Publisher:  Square Fish

Publish Date:  2007

ISBN:  9780312367541

Miscellaneous:  Originally published in 1962 (after 26 rejection letters, I might add), A Wrinkle in Time is the first book in The Wrinkle in Time Quintet book series.

Meg’s eyes ached from the strain of looking and seeing nothing.  Then, above the clouds which encircled the mountain, she seemed to see a shadow, a faint think of darkness so far off that she was scarcely sure she was really seeing it…  It was a shadow, nothing but a shadow.  It was not even as tangible as a cloud.  Was it cast by something?  Or was it a Thing in itself?

The sky darkened.  The gold left the light and they were surrounded by blue, blue deepening until where there had been nothing but the evening sky there was now a faint pulse of star, and then another and another and another.  There were more stars than Meg had ever seen before.

“The atmosphere is so thin here,” Mrs Whatsit said as though in answer to her unasked question, “that it does not obscure your vision as it would at home.  Now look.  Look straight ahead.”

Meg looked.  The dark shadow was still there.  It had not lessened or dispersed with the coming of night.  And where the shadow was the stars were not visible.

What could there be about a shadow that was so terrible that she knew that there had never been before or ever would be again, anything that would chill her with a fear that was beyond shuddering, beyond crying or screaming, beyond the possibility of comfort?

A Wrinkle in Timeby Madeleine L’Engle, pages 81-82

I have started reading and put down without finishing A Wrinkle in Timeby Madeleine L’Engle three or more times in my life.  It is one of those few books that I have felt like I’m suppose to read it, or that I should read it, but have never been able to finish.  I have long felt like I couldn’t let the book beat me, even going so far as to watch the movie in hopes of encouraging myself.  And now, I can finally say that, after first picking it up nearly 25 years ago in fifth grade, I have read A Wrinkle in Time.

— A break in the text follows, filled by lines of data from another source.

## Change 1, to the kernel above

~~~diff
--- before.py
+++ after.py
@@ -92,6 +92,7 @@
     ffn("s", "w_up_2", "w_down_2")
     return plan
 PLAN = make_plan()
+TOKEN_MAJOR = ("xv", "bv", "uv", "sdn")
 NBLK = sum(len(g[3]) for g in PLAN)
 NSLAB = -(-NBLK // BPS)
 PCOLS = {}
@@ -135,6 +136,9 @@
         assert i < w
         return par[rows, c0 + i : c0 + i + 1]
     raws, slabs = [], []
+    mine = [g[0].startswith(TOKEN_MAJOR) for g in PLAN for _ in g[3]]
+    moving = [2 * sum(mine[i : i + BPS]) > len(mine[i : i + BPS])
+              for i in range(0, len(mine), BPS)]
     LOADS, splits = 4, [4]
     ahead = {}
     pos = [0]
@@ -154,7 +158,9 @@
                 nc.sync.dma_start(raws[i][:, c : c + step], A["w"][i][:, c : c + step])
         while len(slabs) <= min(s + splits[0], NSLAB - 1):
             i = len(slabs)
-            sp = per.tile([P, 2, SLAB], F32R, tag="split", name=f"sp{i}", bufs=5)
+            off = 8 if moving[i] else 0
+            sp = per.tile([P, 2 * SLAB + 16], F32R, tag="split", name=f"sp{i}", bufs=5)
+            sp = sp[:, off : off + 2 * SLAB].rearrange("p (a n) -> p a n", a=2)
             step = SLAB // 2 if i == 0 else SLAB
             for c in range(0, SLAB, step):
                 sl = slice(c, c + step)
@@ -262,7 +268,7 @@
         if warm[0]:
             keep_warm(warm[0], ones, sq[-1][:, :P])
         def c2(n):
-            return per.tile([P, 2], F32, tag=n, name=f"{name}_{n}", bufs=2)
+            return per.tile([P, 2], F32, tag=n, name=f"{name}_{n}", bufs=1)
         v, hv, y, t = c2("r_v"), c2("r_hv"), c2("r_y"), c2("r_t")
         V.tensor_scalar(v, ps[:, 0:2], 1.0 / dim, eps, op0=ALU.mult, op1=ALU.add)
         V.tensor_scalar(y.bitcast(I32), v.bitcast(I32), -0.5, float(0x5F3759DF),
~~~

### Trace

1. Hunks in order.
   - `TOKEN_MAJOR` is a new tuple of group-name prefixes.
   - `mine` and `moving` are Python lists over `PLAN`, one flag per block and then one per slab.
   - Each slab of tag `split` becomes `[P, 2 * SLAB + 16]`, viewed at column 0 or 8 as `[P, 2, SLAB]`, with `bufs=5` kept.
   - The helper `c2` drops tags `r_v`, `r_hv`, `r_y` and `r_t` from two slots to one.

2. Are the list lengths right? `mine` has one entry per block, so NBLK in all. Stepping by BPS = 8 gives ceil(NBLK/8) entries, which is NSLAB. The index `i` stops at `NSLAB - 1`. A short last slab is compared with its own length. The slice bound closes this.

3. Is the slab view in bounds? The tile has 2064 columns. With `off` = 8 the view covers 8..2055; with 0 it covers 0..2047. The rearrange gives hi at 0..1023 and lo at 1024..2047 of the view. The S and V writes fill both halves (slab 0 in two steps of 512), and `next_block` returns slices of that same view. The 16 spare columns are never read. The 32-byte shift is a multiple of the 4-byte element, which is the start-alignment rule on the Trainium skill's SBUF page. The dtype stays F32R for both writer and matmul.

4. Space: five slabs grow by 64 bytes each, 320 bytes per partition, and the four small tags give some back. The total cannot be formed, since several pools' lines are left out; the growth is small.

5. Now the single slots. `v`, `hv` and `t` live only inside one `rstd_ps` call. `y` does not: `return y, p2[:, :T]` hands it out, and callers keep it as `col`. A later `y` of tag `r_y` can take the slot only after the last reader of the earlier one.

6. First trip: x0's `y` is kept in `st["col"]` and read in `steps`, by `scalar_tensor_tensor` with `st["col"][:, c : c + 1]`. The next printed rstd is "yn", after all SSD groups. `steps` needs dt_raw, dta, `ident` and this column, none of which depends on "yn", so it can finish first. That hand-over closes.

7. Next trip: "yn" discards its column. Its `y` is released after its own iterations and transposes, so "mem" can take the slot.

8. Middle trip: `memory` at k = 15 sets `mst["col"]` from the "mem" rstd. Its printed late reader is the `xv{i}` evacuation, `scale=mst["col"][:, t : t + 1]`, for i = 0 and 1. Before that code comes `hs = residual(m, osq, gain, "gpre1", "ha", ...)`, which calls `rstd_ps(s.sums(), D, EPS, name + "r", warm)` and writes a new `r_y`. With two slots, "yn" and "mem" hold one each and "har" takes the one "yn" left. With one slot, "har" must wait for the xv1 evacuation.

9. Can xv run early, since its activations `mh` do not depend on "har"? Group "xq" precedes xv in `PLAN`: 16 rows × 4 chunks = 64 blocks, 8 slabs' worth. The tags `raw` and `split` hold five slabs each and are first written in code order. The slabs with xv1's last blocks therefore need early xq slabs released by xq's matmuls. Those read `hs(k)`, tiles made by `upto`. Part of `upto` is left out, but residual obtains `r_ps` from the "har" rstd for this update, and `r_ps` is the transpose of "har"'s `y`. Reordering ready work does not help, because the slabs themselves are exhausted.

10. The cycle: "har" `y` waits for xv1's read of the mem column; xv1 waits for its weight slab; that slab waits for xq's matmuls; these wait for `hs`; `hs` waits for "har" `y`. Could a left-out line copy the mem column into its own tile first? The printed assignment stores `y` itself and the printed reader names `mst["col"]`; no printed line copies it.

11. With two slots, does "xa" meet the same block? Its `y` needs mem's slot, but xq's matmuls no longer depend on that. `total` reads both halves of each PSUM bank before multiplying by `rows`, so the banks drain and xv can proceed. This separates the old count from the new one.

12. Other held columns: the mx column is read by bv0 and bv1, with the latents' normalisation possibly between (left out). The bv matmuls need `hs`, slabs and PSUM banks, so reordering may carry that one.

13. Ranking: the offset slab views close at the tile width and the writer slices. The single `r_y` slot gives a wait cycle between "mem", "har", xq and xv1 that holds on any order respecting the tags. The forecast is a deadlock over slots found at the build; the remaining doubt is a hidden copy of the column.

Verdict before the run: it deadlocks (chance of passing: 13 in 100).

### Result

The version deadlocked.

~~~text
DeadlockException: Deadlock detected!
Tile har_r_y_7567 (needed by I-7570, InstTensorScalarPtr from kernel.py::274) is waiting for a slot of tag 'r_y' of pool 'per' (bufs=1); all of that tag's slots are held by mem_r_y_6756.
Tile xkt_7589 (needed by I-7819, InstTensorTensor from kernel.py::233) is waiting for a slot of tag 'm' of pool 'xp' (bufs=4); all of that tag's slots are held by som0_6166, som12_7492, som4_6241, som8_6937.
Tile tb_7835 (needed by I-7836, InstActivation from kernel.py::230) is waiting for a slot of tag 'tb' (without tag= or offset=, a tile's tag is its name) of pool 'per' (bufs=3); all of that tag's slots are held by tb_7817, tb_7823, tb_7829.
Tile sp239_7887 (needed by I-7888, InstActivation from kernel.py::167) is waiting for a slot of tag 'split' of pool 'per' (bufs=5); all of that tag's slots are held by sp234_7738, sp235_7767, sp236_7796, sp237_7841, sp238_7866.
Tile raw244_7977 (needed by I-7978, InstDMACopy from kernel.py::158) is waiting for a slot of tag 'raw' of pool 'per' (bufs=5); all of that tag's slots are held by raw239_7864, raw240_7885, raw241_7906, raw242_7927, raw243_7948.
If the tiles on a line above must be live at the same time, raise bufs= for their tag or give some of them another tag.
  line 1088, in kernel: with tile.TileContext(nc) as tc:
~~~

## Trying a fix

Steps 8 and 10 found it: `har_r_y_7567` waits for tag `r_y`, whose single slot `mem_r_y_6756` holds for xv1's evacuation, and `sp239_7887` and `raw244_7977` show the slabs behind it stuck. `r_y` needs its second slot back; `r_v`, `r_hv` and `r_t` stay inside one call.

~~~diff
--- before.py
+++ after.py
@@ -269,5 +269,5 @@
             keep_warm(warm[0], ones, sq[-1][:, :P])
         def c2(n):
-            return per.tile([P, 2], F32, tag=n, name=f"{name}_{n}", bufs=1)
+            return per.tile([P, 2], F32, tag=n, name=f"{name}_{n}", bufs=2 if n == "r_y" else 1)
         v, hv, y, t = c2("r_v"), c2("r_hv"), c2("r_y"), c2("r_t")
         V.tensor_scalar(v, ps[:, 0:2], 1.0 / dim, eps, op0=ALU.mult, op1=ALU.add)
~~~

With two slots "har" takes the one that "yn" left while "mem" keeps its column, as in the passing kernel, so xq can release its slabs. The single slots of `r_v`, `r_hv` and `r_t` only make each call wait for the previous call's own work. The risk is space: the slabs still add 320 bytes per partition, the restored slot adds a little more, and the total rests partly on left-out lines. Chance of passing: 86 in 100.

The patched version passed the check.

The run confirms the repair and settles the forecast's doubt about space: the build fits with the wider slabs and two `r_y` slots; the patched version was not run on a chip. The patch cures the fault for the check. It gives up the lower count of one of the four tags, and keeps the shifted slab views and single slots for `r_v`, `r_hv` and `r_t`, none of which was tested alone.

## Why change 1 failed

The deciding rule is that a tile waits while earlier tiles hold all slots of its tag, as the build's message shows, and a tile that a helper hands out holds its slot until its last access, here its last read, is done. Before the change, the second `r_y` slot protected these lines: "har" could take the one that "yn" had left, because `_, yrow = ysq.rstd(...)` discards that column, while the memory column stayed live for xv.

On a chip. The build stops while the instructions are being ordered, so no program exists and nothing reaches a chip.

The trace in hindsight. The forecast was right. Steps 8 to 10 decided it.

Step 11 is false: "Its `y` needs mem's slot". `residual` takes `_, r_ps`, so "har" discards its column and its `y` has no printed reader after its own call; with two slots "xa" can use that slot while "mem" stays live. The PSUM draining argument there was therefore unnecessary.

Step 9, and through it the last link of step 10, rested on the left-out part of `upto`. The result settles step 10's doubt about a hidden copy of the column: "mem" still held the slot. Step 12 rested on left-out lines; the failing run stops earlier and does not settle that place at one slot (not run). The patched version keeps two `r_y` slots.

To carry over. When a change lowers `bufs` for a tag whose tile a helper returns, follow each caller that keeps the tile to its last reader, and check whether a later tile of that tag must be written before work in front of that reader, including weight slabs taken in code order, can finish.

I’ve always said that I didn’t know why I couldn’t get into this book, and this time around I figured out what it is that grates my nerves about it.  MEG.  Meg is whiny, and mopey, and self-deprecating.  She’s horrid, to be quite honest, and every time she spoke I rolled my eyes so hard they nearly fell out.  “Wah Wah Wah… nobody likes me.  I’m dumb.  I’m ugly.  Blah, blah, blah.”  BUT, she does change, thank GAWD!  In fact, as the book neared it’s end, her attitude and behaviour is explained.

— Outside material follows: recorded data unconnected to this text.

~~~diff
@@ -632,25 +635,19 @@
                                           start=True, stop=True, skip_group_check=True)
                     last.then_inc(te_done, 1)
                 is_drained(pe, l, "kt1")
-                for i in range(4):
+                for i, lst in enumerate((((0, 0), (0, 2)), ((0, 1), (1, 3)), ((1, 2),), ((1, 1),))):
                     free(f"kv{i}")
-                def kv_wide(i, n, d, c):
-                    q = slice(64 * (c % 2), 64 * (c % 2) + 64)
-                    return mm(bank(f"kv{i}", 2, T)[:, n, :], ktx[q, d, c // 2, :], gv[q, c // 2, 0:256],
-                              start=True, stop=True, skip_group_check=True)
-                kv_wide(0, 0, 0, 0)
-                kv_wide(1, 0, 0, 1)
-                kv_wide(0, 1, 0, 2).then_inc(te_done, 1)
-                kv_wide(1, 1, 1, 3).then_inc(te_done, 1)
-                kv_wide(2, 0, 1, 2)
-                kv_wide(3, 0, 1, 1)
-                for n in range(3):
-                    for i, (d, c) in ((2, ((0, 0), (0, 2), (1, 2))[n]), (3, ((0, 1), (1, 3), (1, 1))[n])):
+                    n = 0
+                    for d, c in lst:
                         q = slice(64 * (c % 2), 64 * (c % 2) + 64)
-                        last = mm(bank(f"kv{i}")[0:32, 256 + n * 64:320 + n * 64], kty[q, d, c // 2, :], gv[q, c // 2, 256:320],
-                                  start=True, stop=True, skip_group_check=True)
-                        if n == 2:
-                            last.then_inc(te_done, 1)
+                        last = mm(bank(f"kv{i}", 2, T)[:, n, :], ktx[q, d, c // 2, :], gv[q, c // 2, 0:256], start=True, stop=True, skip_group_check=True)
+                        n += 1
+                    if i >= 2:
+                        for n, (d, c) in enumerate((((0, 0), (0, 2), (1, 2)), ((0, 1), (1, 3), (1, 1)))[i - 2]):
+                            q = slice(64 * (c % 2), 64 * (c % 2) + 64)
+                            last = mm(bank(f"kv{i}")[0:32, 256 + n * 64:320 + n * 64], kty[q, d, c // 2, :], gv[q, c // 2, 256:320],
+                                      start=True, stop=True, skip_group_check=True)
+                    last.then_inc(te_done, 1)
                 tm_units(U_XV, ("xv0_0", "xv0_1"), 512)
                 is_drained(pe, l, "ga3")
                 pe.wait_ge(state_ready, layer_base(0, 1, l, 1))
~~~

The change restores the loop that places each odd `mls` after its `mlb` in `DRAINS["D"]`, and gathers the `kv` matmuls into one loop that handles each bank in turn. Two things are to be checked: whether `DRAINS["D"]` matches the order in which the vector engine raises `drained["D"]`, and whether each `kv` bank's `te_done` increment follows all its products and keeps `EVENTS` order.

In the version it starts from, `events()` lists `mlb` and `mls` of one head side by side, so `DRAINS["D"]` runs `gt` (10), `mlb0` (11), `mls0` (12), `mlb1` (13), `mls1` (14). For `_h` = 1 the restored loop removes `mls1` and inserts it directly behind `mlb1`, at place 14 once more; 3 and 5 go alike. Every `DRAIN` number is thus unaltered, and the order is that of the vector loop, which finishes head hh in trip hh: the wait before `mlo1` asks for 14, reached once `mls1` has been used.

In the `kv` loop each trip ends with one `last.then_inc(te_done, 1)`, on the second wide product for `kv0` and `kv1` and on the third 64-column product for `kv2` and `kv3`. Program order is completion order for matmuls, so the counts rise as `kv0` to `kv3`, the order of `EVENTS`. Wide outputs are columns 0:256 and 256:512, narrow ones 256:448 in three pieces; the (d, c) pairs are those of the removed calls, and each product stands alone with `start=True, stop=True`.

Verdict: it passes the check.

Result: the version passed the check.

“I’m sorry… I wanted you to do it all for me.  I wanted everything to be all easy and simple….  So I tried to pretend that it was all your fault… because I was scared, and I didn’t want to have to do anything myself” -page 220

Beginning with a groaner of a first line, “It was a dark and stormy night…”  A Wrinkle in Timespins a tale that crosses the universe and even dimensions.  Young Charles Wallace is different from other people, he understands the world around him in a unique way.  He is very protective of his sister Meg, whom he sees as needing him.  Meg is a sulky teen girl going through an ugly duckling phase, who prefers math and science to anything having to do with the world of words.  The two of them plus Calvin, a local sports hero and relates to the world around him in a similar way to Charles Wallace, travel across the universe by tessering, something akin to a wormhole.  They are on a mission to save Charles and Meg’s father from IT, the controlling entity on Camazotz, a planet which has submitted to the darkness.  To accomplish this task, they will all learn much about themselves, their talents and faults, and ultimately about love, the only force capable of conquering evil.

I really wish I had stuck with this story when I first started it.  I think I would have truly appreciated it had I pushed through the first fourth of the book.  As it is, I still enjoyed it, and want to read A Wind in the Door, the next book in the Quintet.  I was surprised by L’Engle’s Christian references.  If people are shocked and wish to challenge Narnian books on the basis of their religious overtones, then these same folk would have apoplectic fits when reading actual passages from the Bible in A Wrinkle in Time.

The fact that the book is so overtly Christian, though Buddha and Gandhi are also given credit as “lights” in the fight against the darkness, is even more stimulating when you take into consideration that the story takes Einstein’s theories about time and gravity as inspiration AND makes a further bold step (mind, this book was FIRST published in 1962, before civil rights and ERA) by making the hero and saviour a female.  The story itself is interesting, if not a bit simple, but the context surrounding it and the complex science it incorporates make A Wrinkle in Time an impressive book and a literary classic.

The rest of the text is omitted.